• WORK INSTRUCTIONS:
Would you give the entries below again in full, exactly as they stand?

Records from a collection
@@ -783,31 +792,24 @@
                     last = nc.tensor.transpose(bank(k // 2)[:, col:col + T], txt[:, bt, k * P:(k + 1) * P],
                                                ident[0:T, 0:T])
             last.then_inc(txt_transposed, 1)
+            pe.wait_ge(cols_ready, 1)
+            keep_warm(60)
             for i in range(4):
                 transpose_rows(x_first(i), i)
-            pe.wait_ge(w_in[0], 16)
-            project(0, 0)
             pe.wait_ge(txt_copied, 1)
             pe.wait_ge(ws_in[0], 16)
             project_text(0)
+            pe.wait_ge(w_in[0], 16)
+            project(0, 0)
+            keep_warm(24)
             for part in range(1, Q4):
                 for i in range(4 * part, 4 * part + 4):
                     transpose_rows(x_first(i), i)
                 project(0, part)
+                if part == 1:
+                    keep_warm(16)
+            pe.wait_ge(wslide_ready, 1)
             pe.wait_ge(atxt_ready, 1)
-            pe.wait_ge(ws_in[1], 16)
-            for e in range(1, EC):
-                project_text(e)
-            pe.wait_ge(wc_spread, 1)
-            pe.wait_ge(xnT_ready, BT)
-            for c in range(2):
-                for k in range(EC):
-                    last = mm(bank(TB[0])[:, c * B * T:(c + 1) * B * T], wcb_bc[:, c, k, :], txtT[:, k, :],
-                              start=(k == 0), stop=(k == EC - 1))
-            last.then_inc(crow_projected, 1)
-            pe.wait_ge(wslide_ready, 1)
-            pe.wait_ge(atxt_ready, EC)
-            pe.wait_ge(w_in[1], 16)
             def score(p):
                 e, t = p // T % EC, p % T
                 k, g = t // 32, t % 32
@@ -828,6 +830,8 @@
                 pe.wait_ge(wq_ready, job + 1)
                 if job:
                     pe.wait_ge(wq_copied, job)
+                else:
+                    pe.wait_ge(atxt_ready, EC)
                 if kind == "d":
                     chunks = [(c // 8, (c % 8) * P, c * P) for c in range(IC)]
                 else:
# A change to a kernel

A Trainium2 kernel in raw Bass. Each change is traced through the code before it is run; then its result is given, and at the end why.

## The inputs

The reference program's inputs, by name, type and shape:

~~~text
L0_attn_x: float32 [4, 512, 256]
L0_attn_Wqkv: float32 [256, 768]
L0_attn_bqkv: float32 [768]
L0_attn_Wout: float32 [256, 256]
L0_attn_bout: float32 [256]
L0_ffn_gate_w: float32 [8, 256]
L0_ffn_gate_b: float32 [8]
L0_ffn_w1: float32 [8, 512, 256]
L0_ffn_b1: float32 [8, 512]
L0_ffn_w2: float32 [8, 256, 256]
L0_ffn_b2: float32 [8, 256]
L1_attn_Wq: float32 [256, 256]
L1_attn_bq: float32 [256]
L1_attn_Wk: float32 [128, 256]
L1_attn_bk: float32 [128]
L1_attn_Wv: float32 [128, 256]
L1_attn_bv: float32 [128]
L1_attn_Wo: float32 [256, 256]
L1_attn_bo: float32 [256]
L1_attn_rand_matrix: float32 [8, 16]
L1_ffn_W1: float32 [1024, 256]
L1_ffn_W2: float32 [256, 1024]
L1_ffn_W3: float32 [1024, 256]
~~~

• SOLUTION TO THIS TASK:
@@ -783,31 +792,24 @@
                     last = nc.tensor.transpose(bank(k // 2)[:, col:col + T], txt[:, bt, k * P:(k + 1) * P],
                                                ident[0:T, 0:T])
             last.then_inc(txt_transposed, 1)
+            pe.wait_ge(cols_ready, 1)
+            keep_warm(60)
             for i in range(4):
                 transpose_rows(x_first(i), i)
-            pe.wait_ge(w_in[0], 16)
-            project(0, 0)
             pe.wait_ge(txt_copied, 1)
             pe.wait_ge(ws_in[0], 16)
             project_text(0)
+            pe.wait_ge(w_in[0], 16)
+            project(0, 0)
+            keep_warm(24)
             for part in range(1, Q4):
                 for i in range(4 * part, 4 * part + 4):
                     transpose_rows(x_first(i), i)
                 project(0, part)
+                if part == 1:
+                    keep_warm(16)
+            pe.wait_ge(wslide_ready, 1)
             pe.wait_ge(atxt_ready, 1)
-            pe.wait_ge(ws_in[1], 16)
-            for e in range(1, EC):
-                project_text(e)
-            pe.wait_ge(wc_spread, 1)
-            pe.wait_ge(xnT_ready, BT)
-            for c in range(2):
-                for k in range(EC):
-                    last = mm(bank(TB[0])[:, c * B * T:(c + 1) * B * T], wcb_bc[:, c, k, :], txtT[:, k, :],
-                              start=(k == 0), stop=(k == EC - 1))
-            last.then_inc(crow_projected, 1)
-            pe.wait_ge(wslide_ready, 1)
-            pe.wait_ge(atxt_ready, EC)
-            pe.wait_ge(w_in[1], 16)
             def score(p):
                 e, t = p // T % EC, p % T
                 k, g = t // 32, t % 32
@@ -828,6 +830,8 @@
                 pe.wait_ge(wq_ready, job + 1)
                 if job:
                     pe.wait_ge(wq_copied, job)
+                else:
+                    pe.wait_ge(atxt_ready, EC)
                 if kind == "d":
                     chunks = [(c // 8, (c % 8) * P, c * P) for c in range(IC)]
                 else:
# A change to a kernel

A Trainium2 kernel in raw Bass. Each change is traced through the code before it is run; then its result is given, and at the end why.

## The inputs

The reference program's inputs, by name, type and shape:

~~~text
L0_attn_x: float32 [4, 512, 256]
L0_attn_Wqkv: float32 [256, 768]
L0_attn_bqkv: float32 [768]
L0_attn_Wout: float32 [256, 256]
L0_attn_bout: float32 [256]
L0_ffn_gate_w: float32 [8, 256]
L0_ffn_gate_b: float32 [8]
L0_ffn_w1: float32 [8, 512, 256]
L0_ffn_b1: float32 [8, 512]
L0_ffn_w2: float32 [8, 256, 256]
L0_ffn_b2: float32 [8, 256]
L1_attn_Wq: float32 [256, 256]
L1_attn_bq: float32 [256]
L1_attn_Wk: float32 [128, 256]
L1_attn_bk: float32 [128]
L1_attn_Wv: float32 [128, 256]
L1_attn_bv: float32 [128]
L1_attn_Wo: float32 [256, 256]
L1_attn_bo: float32 [256]
L1_attn_rand_matrix: float32 [8, 16]
L1_ffn_W1: float32 [1024, 256]
L1_ffn_W2: float32 [256, 1024]
L1_ffn_W3: float32 [1024, 256]
~~~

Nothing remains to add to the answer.